Philip (as I now assumed the bald man was named) rushed all the way to us and before I knew it had pretty much tackled Patrick to the pavement. Clearly I was not the one paying the security man’s salary, because he didn’t try very hard to take me down, which I considered slightly insulting.
‘Gun!’ he shouted again, in my direction. Then he pointed at the street. And I immediately dove for the sidewalk myself.
There was indeed a car driving up the street directly toward us and in the back seat behind the driver sat a man wearing sunglasses and a fedora (approximating Patrick’s civilian disguise but for the choice of headwear), as well as – and this was the part I thought was weird – a denim jacket. And that man was aiming a handgun at us.
He fired and I actually heard the bullet whiz over my head, then another shot which clearly missed us by some distance to my right as the car kept traveling up the street and gathered speed. I tried to look up to get a license-plate number, but the car was too far away already. The best I could do was see that the first letter of the plate was T.
It took me a long moment to exhale. My neck was stiff, not with pain but with fear. I couldn’t feel my toes, but then I really didn’t want to feel my toes. On the other hand, they would probably help me in standing up, which seemed the thing to do right now.
‘What was that about?’ I said from my sitting position (I’d managed to achieve s
itting by now).
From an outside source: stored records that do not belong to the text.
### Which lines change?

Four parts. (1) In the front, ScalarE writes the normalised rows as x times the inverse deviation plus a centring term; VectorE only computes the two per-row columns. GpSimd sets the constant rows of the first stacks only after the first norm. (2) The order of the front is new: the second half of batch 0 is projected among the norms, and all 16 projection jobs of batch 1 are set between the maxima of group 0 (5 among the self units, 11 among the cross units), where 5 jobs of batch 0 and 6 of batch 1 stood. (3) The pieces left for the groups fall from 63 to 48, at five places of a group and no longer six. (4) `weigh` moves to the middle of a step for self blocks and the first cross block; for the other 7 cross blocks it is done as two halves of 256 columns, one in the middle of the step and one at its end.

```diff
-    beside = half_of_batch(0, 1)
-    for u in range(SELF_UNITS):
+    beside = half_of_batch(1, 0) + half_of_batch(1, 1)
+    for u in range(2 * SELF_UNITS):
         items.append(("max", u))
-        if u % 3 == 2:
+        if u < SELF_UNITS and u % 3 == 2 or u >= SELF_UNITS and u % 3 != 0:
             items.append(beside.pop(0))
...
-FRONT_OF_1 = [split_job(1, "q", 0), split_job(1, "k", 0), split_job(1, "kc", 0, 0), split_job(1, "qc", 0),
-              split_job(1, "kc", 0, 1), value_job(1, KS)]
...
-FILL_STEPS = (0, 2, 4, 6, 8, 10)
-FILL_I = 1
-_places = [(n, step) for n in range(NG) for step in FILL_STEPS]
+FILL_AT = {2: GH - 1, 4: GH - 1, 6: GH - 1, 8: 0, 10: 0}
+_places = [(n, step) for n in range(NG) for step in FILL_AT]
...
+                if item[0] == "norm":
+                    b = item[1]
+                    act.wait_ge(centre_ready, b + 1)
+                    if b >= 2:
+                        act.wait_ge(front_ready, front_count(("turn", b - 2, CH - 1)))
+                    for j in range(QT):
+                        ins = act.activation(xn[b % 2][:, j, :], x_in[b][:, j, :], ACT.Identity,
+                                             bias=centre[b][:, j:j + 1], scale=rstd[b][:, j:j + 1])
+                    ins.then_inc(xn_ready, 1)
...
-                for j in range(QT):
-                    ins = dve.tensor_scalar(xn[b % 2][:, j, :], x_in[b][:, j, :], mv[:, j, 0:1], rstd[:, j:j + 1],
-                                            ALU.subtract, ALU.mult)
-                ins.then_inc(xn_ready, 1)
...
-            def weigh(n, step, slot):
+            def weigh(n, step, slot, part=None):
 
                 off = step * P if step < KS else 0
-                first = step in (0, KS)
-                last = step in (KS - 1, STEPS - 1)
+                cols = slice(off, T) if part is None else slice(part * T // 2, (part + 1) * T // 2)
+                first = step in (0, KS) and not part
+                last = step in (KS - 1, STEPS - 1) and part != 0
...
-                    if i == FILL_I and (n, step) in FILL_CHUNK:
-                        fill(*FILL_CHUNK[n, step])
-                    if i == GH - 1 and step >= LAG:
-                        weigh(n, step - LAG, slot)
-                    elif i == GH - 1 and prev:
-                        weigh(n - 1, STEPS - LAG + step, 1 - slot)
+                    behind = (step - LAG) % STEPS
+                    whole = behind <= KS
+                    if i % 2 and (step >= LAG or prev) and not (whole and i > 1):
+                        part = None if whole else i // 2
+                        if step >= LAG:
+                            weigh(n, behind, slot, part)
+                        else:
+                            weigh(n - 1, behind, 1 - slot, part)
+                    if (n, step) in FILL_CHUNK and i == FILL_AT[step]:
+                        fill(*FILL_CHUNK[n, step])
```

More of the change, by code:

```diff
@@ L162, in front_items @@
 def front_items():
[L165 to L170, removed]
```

I was hoping the security man could provide some clarity.
‘That vehicle was trying to shoot Mr McNabb,’ the bald guy said. Thanks, bald guy. That much I could figure out on my own.
Patrick stood up with a strange expression on his face, as if he were somehow pleased about what had happened. ‘Excellent job, Philip,’ he said to the bald man.
‘Thank you, sir.’
Patrick reached down to offer me a hand and I took it. He helped me reach a standing position and looked me directly in the eye, still with that odd smile on his face.
‘Rather like old times, isn’t it?’ he said.
SEVEN
‘It’s refreshing that this time you’re actually reporting the shooting immediately after it occurred.’
Detective Lieutenant K.C. Trench of the Los Angeles Police Department was, actually, a homicide cop. The fact that he was showing some interest in the incident outside the restaurant where Patrick and I had finished lunch indicated there was some larger issue at hand. But Trench would sooner dance the tarantella naked in public than let on anything he didn’t want me to know.
We had, of course, crossed paths before because Trench was the lead investigator on Patrick’s case. He had testified at trial and probably did as much for me as he did the prosecution. Trench didn’t play sides. So we had a strange cooperative relationship which Trench liked to present as irritation. Whatever worked.
He was ticked off at me (during Patrick’s trial) because we – Patrick and I – had been shot at and, for various reasons, I had chosen not to report the incident until I had to. Cops don’t like not being consulted when people are firing guns.
‘The last time you were the enemy,’ I explained. I was sitting in Trench’s office, which was essentially a glass-encased room, spotless and neat as everything Trench did (and probably everything he owned) was. Through the window to my left I could see across the hallway, where Patrick was being questioned by another detective I recognized as Sergeant Roberts. Patrick looked delighted, Roberts not as much.